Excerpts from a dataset
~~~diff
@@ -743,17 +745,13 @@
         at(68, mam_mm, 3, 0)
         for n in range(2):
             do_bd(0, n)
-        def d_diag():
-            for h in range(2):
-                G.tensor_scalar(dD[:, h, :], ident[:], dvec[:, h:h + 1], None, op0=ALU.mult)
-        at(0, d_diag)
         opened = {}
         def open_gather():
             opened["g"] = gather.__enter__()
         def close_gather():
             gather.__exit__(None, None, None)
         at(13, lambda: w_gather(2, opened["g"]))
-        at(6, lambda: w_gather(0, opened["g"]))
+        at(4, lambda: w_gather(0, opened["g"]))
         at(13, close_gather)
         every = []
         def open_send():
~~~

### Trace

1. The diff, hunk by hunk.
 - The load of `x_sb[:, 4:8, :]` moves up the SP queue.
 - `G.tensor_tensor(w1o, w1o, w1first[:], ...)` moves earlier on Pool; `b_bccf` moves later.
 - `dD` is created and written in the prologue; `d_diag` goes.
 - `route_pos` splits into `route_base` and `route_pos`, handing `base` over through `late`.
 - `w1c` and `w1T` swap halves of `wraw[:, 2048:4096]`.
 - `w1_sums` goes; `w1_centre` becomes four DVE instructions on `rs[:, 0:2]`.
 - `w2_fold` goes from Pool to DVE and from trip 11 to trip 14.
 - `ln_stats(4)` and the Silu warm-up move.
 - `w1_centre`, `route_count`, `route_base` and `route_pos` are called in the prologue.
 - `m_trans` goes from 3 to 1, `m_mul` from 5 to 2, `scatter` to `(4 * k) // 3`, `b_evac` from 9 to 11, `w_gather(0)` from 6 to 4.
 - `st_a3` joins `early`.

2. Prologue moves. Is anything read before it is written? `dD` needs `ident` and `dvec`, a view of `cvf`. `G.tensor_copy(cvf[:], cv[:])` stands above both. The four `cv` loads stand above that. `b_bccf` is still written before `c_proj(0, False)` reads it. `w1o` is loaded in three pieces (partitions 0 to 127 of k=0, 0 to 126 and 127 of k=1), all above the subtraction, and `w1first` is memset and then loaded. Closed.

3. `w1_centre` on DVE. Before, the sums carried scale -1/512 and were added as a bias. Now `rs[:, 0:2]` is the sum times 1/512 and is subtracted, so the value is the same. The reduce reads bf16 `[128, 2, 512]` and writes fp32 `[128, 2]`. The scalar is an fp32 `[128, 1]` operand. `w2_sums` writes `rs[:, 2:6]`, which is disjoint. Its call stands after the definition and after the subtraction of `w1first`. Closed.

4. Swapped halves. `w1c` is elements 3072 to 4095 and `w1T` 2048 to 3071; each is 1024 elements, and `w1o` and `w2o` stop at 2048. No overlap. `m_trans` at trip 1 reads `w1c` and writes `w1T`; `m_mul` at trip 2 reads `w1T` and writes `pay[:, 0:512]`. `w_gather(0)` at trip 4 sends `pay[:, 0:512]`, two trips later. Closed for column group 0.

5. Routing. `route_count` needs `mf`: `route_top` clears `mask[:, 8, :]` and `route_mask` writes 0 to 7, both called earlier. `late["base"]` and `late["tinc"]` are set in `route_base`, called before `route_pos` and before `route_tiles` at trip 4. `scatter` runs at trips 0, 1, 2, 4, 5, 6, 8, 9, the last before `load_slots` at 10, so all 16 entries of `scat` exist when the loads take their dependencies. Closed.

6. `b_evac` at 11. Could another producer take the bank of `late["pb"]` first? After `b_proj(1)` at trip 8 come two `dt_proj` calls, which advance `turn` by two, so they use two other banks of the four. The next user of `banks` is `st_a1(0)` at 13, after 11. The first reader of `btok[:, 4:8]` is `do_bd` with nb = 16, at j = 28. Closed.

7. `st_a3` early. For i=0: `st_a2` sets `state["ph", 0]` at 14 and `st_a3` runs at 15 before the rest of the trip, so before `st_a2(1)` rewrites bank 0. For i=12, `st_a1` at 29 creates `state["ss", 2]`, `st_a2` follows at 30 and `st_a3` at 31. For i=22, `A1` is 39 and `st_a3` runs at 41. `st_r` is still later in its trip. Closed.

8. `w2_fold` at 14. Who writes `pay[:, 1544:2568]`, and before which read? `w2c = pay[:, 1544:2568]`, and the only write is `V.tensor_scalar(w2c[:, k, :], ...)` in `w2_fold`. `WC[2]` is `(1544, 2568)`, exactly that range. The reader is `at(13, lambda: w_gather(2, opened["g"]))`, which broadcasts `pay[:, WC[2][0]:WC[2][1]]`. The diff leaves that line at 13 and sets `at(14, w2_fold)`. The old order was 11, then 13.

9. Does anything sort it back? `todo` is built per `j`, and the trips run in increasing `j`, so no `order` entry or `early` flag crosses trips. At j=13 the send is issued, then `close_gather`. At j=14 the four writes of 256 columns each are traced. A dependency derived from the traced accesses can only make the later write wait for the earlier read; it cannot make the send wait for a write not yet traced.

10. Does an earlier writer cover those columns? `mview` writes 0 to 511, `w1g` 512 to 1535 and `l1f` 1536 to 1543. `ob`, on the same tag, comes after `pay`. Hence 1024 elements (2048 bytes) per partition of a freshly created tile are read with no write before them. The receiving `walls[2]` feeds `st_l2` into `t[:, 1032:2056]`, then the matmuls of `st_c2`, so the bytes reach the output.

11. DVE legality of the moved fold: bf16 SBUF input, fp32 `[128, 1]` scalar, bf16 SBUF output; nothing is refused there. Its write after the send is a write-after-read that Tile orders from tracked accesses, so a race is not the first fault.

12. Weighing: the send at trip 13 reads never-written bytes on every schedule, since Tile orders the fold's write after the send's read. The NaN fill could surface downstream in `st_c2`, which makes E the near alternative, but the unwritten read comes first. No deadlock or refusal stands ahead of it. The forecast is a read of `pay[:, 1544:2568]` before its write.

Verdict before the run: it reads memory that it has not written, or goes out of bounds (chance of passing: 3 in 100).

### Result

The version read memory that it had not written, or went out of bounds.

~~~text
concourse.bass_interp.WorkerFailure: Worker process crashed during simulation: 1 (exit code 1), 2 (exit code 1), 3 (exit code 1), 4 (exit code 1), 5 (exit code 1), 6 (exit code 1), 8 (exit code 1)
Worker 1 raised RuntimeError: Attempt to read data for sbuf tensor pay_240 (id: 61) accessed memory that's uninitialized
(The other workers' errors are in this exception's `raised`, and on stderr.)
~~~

> WHAT YOU ARE ASKED TO DO
Please repeat each line above exactly.

> WRITTEN RESPONSE
~~~diff
@@ -743,17 +745,13 @@
         at(68, mam_mm, 3, 0)
         for n in range(2):
             do_bd(0, n)
-        def d_diag():
-            for h in range(2):
-                G.tensor_scalar(dD[:, h, :], ident[:], dvec[:, h:h + 1], None, op0=ALU.mult)
-        at(0, d_diag)
         opened = {}
         def open_gather():
             opened["g"] = gather.__enter__()
         def close_gather():
             gather.__exit__(None, None, None)
         at(13, lambda: w_gather(2, opened["g"]))
-        at(6, lambda: w_gather(0, opened["g"]))
+        at(4, lambda: w_gather(0, opened["g"]))
         at(13, close_gather)
         every = []
         def open_send():
~~~

### Trace

1. The diff, hunk by hunk.
 - The load of `x_sb[:, 4:8, :]` moves up the SP queue.
 - `G.tensor_tensor(w1o, w1o, w1first[:], ...)` moves earlier on Pool; `b_bccf` moves later.
 - `dD` is created and written in the prologue; `d_diag` goes.
 - `route_pos` splits into `route_base` and `route_pos`, handing `base` over through `late`.
 - `w1c` and `w1T` swap halves of `wraw[:, 2048:4096]`.
 - `w1_sums` goes; `w1_centre` becomes four DVE instructions on `rs[:, 0:2]`.
 - `w2_fold` goes from Pool to DVE and from trip 11 to trip 14.
 - `ln_stats(4)` and the Silu warm-up move.
 - `w1_centre`, `route_count`, `route_base` and `route_pos` are called in the prologue.
 - `m_trans` goes from 3 to 1, `m_mul` from 5 to 2, `scatter` to `(4 * k) // 3`, `b_evac` from 9 to 11, `w_gather(0)` from 6 to 4.
 - `st_a3` joins `early`.

2. Prologue moves. Is anything read before it is written? `dD` needs `ident` and `dvec`, a view of `cvf`. `G.tensor_copy(cvf[:], cv[:])` stands above both. The four `cv` loads stand above that. `b_bccf` is still written before `c_proj(0, False)` reads it. `w1o` is loaded in three pieces (partitions 0 to 127 of k=0, 0 to 126 and 127 of k=1), all above the subtraction, and `w1first` is memset and then loaded. Closed.

3. `w1_centre` on DVE. Before, the sums carried scale -1/512 and were added as a bias. Now `rs[:, 0:2]` is the sum times 1/512 and is subtracted, so the value is the same. The reduce reads bf16 `[128, 2, 512]` and writes fp32 `[128, 2]`. The scalar is an fp32 `[128, 1]` operand. `w2_sums` writes `rs[:, 2:6]`, which is disjoint. Its call stands after the definition and after the subtraction of `w1first`. Closed.

4. Swapped halves. `w1c` is elements 3072 to 4095 and `w1T` 2048 to 3071; each is 1024 elements, and `w1o` and `w2o` stop at 2048. No overlap. `m_trans` at trip 1 reads `w1c` and writes `w1T`; `m_mul` at trip 2 reads `w1T` and writes `pay[:, 0:512]`. `w_gather(0)` at trip 4 sends `pay[:, 0:512]`, two trips later. Closed for column group 0.

5. Routing. `route_count` needs `mf`: `route_top` clears `mask[:, 8, :]` and `route_mask` writes 0 to 7, both called earlier. `late["base"]` and `late["tinc"]` are set in `route_base`, called before `route_pos` and before `route_tiles` at trip 4. `scatter` runs at trips 0, 1, 2, 4, 5, 6, 8, 9, the last before `load_slots` at 10, so all 16 entries of `scat` exist when the loads take their dependencies. Closed.

6. `b_evac` at 11. Could another producer take the bank of `late["pb"]` first? After `b_proj(1)` at trip 8 come two `dt_proj` calls, which advance `turn` by two, so they use two other banks of the four. The next user of `banks` is `st_a1(0)` at 13, after 11. The first reader of `btok[:, 4:8]` is `do_bd` with nb = 16, at j = 28. Closed.

7. `st_a3` early. For i=0: `st_a2` sets `state["ph", 0]` at 14 and `st_a3` runs at 15 before the rest of the trip, so before `st_a2(1)` rewrites bank 0. For i=12, `st_a1` at 29 creates `state["ss", 2]`, `st_a2` follows at 30 and `st_a3` at 31. For i=22, `A1` is 39 and `st_a3` runs at 41. `st_r` is still later in its trip. Closed.

8. `w2_fold` at 14. Who writes `pay[:, 1544:2568]`, and before which read? `w2c = pay[:, 1544:2568]`, and the only write is `V.tensor_scalar(w2c[:, k, :], ...)` in `w2_fold`. `WC[2]` is `(1544, 2568)`, exactly that range. The reader is `at(13, lambda: w_gather(2, opened["g"]))`, which broadcasts `pay[:, WC[2][0]:WC[2][1]]`. The diff leaves that line at 13 and sets `at(14, w2_fold)`. The old order was 11, then 13.

9. Does anything sort it back? `todo` is built per `j`, and the trips run in increasing `j`, so no `order` entry or `early` flag crosses trips. At j=13 the send is issued, then `close_gather`. At j=14 the four writes of 256 columns each are traced. A dependency derived from the traced accesses can only make the later write wait for the earlier read; it cannot make the send wait for a write not yet traced.

10. Does an earlier writer cover those columns? `mview` writes 0 to 511, `w1g` 512 to 1535 and `l1f` 1536 to 1543. `ob`, on the same tag, comes after `pay`. Hence 1024 elements (2048 bytes) per partition of a freshly created tile are read with no write before them. The receiving `walls[2]` feeds `st_l2` into `t[:, 1032:2056]`, then the matmuls of `st_c2`, so the bytes reach the output.

11. DVE legality of the moved fold: bf16 SBUF input, fp32 `[128, 1]` scalar, bf16 SBUF output; nothing is refused there. Its write after the send is a write-after-read that Tile orders from tracked accesses, so a race is not the first fault.

12. Weighing: the send at trip 13 reads never-written bytes on every schedule, since Tile orders the fold's write after the send's read. The NaN fill could surface downstream in `st_c2`, which makes E the near alternative, but the unwritten read comes first. No deadlock or refusal stands ahead of it. The forecast is a read of `pay[:, 1544:2568]` before its write.

Verdict before the run: it reads memory that it has not written, or goes out of bounds (chance of passing: 3 in 100).

### Result

The version read memory that it had not written, or went out of bounds.

~~~text
concourse.bass_interp.WorkerFailure: Worker process crashed during simulation: 1 (exit code 1), 2 (exit code 1), 3 (exit code 1), 4 (exit code 1), 5 (exit code 1), 6 (exit code 1), 8 (exit code 1)
Worker 1 raised RuntimeError: Attempt to read data for sbuf tensor pay_240 (id: 61) accessed memory that's uninitialized
(The other workers' errors are in this exception's `raised`, and on stderr.)
~~~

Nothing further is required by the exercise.